Gene types by chromosome

Since we have the information of the chromosome where each genes is present. Let’s see how the different gene types are distributed in the different chromosomes. For this we can do a similar summary than before, but grouping by gene type and chromosome at the same time.

gene_type_by_chrom <- scerevisiae %>%
  group_by(Gene.Type, Chromosome)%>%
  summarize(Number = n(), Avg_size = mean(Size))

`summarise()` has grouped output by 'Gene.Type'. You can override using the
`.groups` argument.

head(gene_type_by_chrom)

Gene.Type	Chromosome	Number	Avg_size
antisense_RNA	II	2	2931.5
antisense_RNA	VII	2	2063.0
antisense_RNA	VIII	1	983.0
antisense_RNA	XIII	1	3014.0
antisense_RNA	XVI	1	3086.0
misc_RNA	XII	10	1671.4

To explore if different chromosomes have different proportions of gene types we can plot the number of genes in each type per chromosome in a bar chart.

ggplot(gene_type_by_chrom, aes(x = Chromosome, y = Number, fill = Gene.Type))+
    geom_col()

In this plot we see that the chromosomes are not well ordered in the X axis, that is because they are being ordered alphabetically because they are in the character type.

Before we changed a character column to factor type with the as.factor() function. Now we want to convert it to factor and specify the order of levels. To do that in one step we can use the factor() function which will take the values, and the argument levels which will be a vector of the levels in the order that we want them.

gene_type_by_chrom$Chromosome <- factor(gene_type_by_chrom$Chromosome, levels = c("I", "II", "III", "IV", "V", "VI", "VII", "VIII", "IX", "X", "XI", "XII", "XIII", "XIV", "XV", "XVI", "MT"))
str(gene_type_by_chrom$Gene.Type)

 Factor w/ 13 levels "antisense_RNA",..: 1 1 1 1 1 2 3 3 3 3 ...

Now we can repeat the plot and the chromosomes will be in the specified order!
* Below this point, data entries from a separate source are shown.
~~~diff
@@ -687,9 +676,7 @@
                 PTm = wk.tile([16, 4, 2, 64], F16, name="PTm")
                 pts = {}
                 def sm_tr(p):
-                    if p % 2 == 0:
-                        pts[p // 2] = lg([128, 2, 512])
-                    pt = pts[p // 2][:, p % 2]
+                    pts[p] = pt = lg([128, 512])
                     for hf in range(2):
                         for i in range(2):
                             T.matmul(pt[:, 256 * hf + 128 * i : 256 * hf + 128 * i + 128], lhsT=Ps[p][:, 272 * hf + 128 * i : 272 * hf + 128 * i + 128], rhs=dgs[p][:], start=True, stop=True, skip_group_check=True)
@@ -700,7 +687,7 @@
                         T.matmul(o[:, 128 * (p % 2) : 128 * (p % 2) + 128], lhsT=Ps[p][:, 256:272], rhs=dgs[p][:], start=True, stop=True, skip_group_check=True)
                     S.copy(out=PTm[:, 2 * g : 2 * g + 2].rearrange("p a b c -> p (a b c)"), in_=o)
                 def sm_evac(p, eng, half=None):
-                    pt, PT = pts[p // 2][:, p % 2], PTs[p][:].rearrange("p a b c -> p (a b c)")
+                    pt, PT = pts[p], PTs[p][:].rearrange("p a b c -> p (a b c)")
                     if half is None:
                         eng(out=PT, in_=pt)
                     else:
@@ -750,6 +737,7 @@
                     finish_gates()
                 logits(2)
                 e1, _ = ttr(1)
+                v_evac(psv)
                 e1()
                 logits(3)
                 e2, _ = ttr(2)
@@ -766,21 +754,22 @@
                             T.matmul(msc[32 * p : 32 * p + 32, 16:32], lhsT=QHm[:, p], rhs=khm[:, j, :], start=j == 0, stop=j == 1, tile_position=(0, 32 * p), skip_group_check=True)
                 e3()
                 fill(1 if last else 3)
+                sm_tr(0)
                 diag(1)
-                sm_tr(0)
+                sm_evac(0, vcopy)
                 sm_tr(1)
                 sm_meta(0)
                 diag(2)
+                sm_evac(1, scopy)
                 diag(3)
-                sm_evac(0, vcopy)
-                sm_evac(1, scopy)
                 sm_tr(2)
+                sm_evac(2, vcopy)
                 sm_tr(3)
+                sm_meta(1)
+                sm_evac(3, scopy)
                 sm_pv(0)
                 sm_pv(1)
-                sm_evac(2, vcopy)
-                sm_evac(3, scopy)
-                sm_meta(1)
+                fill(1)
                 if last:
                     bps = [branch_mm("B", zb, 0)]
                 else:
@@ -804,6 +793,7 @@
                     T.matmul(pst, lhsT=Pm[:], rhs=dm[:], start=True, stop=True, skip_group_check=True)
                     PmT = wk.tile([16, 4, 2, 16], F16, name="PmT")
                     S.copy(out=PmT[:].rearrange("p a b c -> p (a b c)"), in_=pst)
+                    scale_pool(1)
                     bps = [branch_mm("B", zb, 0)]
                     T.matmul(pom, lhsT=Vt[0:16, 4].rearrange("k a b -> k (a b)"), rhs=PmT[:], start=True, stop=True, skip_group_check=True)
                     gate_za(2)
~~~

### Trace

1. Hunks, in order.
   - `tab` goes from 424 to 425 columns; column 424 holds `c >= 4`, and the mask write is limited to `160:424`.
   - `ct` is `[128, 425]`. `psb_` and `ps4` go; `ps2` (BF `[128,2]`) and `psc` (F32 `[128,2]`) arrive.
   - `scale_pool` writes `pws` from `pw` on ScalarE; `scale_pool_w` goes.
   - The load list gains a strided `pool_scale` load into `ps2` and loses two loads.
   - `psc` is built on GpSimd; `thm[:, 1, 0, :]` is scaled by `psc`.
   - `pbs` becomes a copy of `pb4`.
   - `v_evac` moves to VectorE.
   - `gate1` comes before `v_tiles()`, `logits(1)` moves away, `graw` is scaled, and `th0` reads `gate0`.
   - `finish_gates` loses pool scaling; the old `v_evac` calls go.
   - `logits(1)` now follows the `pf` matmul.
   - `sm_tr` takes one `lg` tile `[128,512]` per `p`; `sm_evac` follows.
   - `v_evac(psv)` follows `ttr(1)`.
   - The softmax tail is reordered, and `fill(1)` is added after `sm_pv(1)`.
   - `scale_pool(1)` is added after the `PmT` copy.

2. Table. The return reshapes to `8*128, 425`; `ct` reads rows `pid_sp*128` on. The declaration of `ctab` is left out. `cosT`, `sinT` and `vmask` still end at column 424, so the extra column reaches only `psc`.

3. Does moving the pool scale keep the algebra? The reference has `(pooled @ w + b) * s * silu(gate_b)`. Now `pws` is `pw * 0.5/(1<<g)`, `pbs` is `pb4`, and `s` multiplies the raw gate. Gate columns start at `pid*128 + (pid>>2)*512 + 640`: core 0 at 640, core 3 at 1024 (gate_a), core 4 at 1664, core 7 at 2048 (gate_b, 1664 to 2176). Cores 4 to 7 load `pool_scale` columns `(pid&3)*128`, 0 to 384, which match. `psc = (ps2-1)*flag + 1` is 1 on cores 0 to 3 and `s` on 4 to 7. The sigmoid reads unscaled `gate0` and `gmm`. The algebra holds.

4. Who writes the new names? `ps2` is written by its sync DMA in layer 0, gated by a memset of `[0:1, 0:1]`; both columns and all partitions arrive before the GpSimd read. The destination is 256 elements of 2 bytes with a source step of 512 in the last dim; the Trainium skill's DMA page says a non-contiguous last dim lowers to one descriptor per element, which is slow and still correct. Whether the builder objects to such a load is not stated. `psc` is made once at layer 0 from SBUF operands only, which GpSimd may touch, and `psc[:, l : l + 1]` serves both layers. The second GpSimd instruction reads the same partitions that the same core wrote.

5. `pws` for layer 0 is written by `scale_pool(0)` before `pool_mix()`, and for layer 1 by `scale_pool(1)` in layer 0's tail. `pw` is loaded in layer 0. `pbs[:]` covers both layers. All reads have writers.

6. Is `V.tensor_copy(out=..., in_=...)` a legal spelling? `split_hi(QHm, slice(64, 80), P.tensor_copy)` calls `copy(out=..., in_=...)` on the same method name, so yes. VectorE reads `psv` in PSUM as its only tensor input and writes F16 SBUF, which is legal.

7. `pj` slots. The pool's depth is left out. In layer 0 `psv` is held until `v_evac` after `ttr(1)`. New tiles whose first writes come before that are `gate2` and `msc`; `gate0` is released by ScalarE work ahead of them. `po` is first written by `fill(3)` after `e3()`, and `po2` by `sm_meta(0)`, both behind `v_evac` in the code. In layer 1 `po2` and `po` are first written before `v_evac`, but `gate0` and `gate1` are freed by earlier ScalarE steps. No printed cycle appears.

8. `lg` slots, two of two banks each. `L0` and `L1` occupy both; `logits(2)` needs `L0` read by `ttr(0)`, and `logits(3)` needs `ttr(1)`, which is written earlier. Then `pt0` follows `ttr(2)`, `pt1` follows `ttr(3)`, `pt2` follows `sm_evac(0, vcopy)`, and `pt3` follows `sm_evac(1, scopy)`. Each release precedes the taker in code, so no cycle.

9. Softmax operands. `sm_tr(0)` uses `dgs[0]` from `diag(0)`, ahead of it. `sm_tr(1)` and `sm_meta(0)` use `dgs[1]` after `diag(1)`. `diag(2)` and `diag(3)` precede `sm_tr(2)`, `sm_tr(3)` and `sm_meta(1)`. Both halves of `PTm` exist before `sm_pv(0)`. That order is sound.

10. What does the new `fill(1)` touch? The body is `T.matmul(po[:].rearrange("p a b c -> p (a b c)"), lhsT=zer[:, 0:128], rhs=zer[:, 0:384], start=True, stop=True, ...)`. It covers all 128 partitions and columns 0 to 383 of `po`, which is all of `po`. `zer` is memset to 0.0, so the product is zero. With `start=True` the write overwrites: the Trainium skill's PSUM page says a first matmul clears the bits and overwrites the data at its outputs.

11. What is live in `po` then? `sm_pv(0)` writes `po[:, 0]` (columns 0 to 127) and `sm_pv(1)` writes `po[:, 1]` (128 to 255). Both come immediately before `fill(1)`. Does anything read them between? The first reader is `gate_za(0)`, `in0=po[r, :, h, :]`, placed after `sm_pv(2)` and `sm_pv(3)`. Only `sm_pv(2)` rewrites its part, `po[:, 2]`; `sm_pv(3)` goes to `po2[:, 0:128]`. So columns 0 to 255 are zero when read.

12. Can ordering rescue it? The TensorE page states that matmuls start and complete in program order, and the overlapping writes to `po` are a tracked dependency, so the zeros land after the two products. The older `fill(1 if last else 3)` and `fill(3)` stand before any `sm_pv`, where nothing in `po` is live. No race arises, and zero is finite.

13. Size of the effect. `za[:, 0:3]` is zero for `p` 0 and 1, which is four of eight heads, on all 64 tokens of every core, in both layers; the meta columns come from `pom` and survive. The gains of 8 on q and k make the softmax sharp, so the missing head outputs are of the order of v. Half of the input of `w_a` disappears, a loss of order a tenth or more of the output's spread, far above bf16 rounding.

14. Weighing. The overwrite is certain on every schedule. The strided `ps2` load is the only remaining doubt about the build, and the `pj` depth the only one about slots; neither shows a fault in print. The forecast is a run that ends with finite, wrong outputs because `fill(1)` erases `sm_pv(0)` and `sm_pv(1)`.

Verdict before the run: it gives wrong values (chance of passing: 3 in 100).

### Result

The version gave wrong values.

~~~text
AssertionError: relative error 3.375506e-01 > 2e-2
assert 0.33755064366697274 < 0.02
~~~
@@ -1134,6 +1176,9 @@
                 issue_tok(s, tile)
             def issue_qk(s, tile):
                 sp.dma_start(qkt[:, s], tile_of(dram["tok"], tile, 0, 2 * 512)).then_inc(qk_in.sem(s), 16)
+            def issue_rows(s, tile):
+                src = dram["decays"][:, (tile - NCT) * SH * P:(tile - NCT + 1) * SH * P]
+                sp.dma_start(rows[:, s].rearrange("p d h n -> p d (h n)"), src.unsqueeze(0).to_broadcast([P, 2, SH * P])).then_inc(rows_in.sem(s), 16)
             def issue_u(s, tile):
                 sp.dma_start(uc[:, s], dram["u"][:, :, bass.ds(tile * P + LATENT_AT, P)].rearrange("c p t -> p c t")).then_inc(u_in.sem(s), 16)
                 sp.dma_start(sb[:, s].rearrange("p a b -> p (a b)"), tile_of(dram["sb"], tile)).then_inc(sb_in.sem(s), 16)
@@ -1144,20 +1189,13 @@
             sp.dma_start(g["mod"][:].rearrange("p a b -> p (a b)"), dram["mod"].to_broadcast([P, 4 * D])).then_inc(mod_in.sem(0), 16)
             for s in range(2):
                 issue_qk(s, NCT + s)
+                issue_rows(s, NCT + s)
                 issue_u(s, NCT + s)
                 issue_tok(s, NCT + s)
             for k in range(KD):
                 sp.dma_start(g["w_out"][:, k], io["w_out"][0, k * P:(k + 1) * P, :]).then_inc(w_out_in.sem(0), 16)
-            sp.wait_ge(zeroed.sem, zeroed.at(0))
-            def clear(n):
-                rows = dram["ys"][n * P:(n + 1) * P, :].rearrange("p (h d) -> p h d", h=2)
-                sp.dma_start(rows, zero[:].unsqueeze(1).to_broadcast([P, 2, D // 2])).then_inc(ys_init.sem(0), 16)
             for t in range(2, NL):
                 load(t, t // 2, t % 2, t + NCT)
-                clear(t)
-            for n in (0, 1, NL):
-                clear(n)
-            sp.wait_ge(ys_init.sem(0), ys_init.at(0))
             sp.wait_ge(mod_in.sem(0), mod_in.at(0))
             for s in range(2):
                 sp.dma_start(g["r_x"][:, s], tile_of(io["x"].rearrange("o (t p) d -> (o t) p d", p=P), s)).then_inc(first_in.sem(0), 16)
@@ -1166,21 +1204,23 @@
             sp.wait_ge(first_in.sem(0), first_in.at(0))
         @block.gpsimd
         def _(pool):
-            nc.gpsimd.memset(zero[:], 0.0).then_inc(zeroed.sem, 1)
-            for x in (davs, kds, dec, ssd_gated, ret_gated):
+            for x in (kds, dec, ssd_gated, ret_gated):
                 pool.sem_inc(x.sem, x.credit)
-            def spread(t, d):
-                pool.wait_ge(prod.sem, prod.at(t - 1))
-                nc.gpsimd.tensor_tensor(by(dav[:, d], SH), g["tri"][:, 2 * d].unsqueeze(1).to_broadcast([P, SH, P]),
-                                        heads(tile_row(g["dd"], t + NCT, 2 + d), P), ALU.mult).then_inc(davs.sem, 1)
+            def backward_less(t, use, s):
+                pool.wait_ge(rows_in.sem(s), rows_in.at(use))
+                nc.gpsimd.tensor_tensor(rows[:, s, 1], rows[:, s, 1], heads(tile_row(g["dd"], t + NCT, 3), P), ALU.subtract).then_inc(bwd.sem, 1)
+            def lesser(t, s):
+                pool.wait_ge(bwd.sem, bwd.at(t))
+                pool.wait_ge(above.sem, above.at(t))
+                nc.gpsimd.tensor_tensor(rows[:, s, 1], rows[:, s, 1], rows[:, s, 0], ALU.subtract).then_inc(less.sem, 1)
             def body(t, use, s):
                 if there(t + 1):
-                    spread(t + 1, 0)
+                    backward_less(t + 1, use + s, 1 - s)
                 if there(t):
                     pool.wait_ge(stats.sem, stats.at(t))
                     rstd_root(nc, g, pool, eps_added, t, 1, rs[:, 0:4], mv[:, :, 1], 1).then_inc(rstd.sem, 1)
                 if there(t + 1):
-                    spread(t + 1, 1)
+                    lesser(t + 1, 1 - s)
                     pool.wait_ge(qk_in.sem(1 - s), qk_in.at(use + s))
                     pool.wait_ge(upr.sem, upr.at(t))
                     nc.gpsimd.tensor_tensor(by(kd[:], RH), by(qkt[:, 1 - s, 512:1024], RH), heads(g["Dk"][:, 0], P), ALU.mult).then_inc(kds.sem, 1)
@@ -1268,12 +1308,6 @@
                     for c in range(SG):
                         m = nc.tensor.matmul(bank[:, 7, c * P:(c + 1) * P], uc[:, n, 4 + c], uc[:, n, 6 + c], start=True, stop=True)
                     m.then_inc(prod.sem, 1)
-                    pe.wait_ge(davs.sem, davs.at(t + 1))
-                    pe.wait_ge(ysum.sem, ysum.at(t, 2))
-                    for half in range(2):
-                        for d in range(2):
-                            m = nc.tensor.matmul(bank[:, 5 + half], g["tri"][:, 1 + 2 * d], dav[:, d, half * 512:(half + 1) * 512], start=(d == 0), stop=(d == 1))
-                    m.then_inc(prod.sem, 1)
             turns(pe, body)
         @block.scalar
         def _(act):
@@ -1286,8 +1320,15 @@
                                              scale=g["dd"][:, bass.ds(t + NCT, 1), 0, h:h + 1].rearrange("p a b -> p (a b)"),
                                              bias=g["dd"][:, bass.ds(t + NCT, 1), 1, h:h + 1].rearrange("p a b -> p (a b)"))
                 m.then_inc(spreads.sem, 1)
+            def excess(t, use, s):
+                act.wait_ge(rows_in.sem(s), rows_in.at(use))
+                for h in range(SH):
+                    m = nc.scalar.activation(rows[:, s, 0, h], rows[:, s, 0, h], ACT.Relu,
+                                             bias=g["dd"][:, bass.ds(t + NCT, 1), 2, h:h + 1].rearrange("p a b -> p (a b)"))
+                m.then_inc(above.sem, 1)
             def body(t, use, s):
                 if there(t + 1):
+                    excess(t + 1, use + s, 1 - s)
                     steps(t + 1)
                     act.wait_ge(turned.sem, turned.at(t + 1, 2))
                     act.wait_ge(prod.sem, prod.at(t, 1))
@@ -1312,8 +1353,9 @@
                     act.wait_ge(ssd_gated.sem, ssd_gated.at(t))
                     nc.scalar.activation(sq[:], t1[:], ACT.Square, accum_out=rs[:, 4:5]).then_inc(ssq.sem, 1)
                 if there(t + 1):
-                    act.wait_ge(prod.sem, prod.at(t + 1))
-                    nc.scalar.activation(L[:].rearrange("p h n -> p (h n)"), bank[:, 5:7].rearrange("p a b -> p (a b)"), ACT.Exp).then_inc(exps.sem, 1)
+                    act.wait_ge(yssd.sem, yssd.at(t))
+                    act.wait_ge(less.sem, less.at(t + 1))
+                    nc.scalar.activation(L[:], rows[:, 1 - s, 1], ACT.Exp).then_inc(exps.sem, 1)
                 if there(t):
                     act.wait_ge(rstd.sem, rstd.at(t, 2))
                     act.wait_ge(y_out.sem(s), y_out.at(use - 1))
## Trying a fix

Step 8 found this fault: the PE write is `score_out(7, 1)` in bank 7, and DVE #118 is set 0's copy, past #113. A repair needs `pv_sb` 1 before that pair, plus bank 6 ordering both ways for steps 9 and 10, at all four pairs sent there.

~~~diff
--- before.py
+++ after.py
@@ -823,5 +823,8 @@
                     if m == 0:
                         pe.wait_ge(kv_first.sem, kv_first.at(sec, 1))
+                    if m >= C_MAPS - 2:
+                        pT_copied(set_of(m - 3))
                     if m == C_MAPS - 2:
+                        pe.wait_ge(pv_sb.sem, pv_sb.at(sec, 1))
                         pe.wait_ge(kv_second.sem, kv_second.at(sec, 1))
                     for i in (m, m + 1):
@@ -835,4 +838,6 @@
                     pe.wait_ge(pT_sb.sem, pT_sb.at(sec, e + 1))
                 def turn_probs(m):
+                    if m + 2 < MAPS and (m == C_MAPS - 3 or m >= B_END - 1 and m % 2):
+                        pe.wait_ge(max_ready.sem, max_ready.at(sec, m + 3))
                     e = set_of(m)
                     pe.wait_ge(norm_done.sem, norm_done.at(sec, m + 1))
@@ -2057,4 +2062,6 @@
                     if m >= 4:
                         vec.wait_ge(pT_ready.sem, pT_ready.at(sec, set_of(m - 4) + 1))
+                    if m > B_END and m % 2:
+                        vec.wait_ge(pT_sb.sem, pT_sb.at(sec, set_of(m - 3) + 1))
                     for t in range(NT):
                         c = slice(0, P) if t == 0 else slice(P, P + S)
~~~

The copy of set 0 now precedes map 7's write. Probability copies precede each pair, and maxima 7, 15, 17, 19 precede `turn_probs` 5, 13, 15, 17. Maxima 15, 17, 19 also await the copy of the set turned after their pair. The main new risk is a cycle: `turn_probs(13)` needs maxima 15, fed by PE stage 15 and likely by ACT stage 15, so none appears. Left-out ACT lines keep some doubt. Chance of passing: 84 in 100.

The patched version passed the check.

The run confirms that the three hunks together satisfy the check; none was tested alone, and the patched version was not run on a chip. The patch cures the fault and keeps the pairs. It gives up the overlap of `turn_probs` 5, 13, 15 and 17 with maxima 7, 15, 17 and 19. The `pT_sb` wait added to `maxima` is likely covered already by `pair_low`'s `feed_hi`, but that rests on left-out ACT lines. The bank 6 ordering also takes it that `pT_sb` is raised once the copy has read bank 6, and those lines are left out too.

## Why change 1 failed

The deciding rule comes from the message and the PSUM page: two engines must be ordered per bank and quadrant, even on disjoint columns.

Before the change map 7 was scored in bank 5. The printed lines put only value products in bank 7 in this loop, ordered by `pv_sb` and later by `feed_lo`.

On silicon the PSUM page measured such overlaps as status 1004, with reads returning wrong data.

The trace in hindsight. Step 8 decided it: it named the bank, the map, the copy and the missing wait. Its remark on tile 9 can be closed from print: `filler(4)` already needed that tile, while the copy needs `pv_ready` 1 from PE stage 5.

ggplot(gene_type_by_chrom, aes(x = Chromosome, y = Number, fill = Gene.Type))+
    geom_col()

Since we have a lot more protein-coding genes that any other type, let’s remove them to have a better view.

non_protein_by_chrom <- gene_type_by_chrom %>%
  filter(!Gene.Type == "protein-coding")

ggplot(non_protein_by_chrom, aes(x = Chromosome, y = Number, fill = Gene.Type))+
    geom_col()

It would be better if we had a color palette that was easier to read. In ggplot there are functions (layers) to tweak each variable that is being represented in the plot. Such as the scale_y_log10() that we used for the variable y, there are several scale functions for the different types of variables. We can use scale_fill_brewer() to “brew” a color palette for the variable fill .

ggplot(non_protein_by_chrom, aes(x = Chromosome, y = Number, fill = Gene.Type))+
    geom_col()+
  scale_fill_brewer(palette = "Paired" )

Now it is easier to see that rRNA genes are only present in the mitochondrial chromosome and chromosome XII and that almost every chromosome has snoRNA genes, for example.